Присуждение премий британским дизайнерам — это, наверное, самое малообещающее мероприятие в календаре модельера. Там много шампанского, вина и резиновых цыплят, но мало гламура. Когда награды вручает Совет американских дизайнеров моды (июнь, Нью-Йорк) — это празднество по своему размаху может поспорить с «Оскаром»: там собираются кинозвезды (Сара Джессика Паркер, Николь Кидман, Лорен Бэколл) и весь цвет американской модной индустрии — Том Форд, Миуччия Прада, Ральф Лорен, Диана фон Фюрстенберг, Майкл Коре, Анна Винтур. К нам же обычно выбираются какой-нибудь один знаменитый дизайнер и жалкая горстка потенциальных клиентов. Довольно убогое мероприятие. Спонсирует его какая-нибудь фирма по производству шампанского, а продюсирует, например, Harrods, и проводится оно, как правило, в Музее Виктории и Альберта. И мероприятие это такого разряда, что туда ты идешь только в том случае, если номинирован. А точнее, если хотя бы немного надеешься на победу.
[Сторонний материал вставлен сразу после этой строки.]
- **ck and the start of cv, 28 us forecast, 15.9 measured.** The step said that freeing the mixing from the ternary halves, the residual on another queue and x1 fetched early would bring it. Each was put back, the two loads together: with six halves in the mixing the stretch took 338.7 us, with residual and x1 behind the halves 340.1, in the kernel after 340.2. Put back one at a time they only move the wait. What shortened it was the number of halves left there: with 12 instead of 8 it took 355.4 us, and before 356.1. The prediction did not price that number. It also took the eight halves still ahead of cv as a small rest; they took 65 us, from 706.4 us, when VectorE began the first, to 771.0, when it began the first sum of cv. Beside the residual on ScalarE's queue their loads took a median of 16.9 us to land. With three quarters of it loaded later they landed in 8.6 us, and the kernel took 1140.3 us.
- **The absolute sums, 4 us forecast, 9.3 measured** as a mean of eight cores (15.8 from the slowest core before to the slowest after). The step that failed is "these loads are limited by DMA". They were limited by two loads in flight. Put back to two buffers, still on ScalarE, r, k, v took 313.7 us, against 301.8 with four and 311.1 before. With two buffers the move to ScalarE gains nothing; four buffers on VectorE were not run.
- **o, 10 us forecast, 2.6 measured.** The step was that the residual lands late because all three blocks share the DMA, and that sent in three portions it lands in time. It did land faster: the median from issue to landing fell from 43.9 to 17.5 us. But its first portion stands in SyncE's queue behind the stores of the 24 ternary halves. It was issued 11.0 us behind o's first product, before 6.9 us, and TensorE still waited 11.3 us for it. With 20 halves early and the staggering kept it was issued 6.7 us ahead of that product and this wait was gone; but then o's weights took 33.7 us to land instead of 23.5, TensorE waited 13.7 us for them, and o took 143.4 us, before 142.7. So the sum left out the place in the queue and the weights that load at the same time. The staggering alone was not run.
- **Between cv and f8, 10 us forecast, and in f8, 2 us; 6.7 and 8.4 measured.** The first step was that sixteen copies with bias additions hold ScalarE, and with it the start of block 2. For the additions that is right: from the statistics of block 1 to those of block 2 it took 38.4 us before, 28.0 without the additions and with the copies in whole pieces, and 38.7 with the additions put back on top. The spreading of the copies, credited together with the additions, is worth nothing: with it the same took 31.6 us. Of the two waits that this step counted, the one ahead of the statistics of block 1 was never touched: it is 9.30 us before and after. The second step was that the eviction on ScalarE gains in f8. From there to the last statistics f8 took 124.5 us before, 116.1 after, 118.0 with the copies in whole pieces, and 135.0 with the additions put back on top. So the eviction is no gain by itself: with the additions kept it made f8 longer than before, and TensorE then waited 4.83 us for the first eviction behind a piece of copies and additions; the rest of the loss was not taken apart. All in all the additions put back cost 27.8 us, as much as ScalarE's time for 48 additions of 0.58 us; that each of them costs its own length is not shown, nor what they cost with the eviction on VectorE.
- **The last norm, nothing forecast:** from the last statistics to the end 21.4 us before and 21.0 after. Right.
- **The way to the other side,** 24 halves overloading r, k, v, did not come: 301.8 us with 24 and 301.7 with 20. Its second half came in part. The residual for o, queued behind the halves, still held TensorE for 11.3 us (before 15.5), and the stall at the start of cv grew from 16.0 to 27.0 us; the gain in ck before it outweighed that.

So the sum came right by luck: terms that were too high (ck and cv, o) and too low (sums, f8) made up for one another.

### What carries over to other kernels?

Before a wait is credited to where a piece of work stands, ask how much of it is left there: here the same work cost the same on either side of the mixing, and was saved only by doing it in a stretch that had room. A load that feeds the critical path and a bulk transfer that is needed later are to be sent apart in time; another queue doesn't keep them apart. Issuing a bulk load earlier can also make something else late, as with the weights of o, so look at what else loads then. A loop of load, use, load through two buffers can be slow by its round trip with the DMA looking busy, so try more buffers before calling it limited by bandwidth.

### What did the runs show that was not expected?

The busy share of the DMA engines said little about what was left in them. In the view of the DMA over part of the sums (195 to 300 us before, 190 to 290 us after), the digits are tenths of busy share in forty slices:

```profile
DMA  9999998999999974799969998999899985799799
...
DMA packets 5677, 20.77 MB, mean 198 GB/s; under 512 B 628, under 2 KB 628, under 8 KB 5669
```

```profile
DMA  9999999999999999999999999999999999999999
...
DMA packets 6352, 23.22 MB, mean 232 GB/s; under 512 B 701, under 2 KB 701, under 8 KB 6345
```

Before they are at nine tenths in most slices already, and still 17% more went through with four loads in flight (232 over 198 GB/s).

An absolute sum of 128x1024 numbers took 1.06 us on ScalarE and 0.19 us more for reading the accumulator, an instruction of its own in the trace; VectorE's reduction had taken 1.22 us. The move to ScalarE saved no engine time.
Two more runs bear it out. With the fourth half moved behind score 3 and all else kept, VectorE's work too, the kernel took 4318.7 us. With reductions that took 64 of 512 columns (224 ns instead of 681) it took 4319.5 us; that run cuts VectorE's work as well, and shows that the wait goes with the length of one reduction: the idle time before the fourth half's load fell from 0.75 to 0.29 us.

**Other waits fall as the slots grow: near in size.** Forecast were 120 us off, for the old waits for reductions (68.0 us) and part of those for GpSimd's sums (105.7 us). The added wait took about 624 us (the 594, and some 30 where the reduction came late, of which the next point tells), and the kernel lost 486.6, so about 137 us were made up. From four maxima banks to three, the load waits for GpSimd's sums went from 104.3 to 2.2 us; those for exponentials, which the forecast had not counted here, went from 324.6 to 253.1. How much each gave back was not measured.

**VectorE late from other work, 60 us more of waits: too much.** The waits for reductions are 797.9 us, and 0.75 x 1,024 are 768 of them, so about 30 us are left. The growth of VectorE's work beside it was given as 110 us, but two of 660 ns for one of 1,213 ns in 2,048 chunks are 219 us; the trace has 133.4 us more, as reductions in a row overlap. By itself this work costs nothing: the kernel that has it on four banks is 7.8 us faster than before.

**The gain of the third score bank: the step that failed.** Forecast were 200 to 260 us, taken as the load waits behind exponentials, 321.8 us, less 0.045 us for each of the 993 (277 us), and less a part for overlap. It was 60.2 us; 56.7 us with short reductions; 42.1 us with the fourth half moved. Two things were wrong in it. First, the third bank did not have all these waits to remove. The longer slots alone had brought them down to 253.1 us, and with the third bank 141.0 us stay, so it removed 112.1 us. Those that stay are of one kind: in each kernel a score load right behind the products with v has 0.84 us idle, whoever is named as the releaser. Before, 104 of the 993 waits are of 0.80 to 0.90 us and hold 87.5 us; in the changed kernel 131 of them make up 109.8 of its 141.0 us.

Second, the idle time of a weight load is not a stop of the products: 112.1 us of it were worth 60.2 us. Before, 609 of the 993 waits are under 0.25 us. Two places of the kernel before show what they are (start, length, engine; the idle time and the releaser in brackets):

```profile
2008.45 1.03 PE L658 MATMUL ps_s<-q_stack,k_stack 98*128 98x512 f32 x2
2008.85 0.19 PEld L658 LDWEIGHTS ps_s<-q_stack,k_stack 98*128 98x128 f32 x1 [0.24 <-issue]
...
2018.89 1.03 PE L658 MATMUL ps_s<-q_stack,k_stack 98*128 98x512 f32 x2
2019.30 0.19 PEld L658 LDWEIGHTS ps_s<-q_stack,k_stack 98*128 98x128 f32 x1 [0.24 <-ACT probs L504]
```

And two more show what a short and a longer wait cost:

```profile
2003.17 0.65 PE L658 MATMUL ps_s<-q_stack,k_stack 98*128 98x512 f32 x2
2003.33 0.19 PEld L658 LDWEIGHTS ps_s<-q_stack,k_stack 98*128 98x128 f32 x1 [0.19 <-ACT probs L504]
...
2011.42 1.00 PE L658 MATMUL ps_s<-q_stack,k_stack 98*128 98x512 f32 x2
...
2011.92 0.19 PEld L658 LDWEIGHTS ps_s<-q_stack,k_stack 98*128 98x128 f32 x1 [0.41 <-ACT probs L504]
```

Предполагается, что там будет множество гостей — сплошь сливки общества, — но билет туда стоит сто восемьдесят пять фунтов; к сожалению, только Top Shop может позволить себе приобрести тридцать штук за раз.
В этом году церемонию будет вести какая-то актриса, о которой я никогда не слышала; Сюзи Менкес получит что- то вроде премии за многолетние достижения. Ролану наверняка дадут приз в номинации «Премьера года», потом мы посмотрим пару каких-нибудь сереньких показов и будем потягивать вино, сплетничая по поводу соседей за столиком.
— Ты номинирована на «Премьеру года», — докладывает Александр, возвращаясь. В руке у него приглашение.
— Ты не перепутал?
— Нет…
— Очень странно. В прошлом году я сшила три платья для премьер, и ни одно из них ничего особенного собой не представляло.
— Возможно, тебя вписали, потому что им не хватало людей, — высказывает предположение Александр.
— Спасибо. Ты всегда готов поддержать меня. А что, за нами закреплен столик?
— Нет. У нас три приглашения.
— Стало быть, ты, я и?..
— Ну…
— Лидия?
— Она будет вручать награды. Я полагаю, ее место где- нибудь рядом с Маккуином.
— Жаль, — говорю я.
— Но ведь есть еще Дамиано…
— Боже, неужели придется терпеть его?
— По крайней мере он всегда под рукой.
— Вот это точно.
— Ник уже приглашен, он едет со своей компанией по работе.
— Что ж… звони Дамиано, — вздыхаю я. Если честно, трудно придумать вариант хуже.
Александр уходит, чтобы сообщить приятелю хорошие новости, а я сижу и наслаждаюсь, разглядывая фотографии в газетах. Может быть, вставить в рамочку этот снимок из Telegraph? У меня внизу уже есть несколько, но далеко не таких крупных. В основном фото из Vogue и Еllе, где я соседствую с кем-нибудь еще. На этот раз вся слава принадлежит исключительно мне, и под фотографией стоит мое имя. Надо позвонить маме! Для нее это будет особенная радость.
Я уже собираюсь взять трубку, но в кабинет влетает Триш. В руках у нее странного вида букет.
— Вот! Только что прислали! — сообщает она, размахивая цветами, как отвергнутая невеста. — По-моему, прелесть! Что скажешь?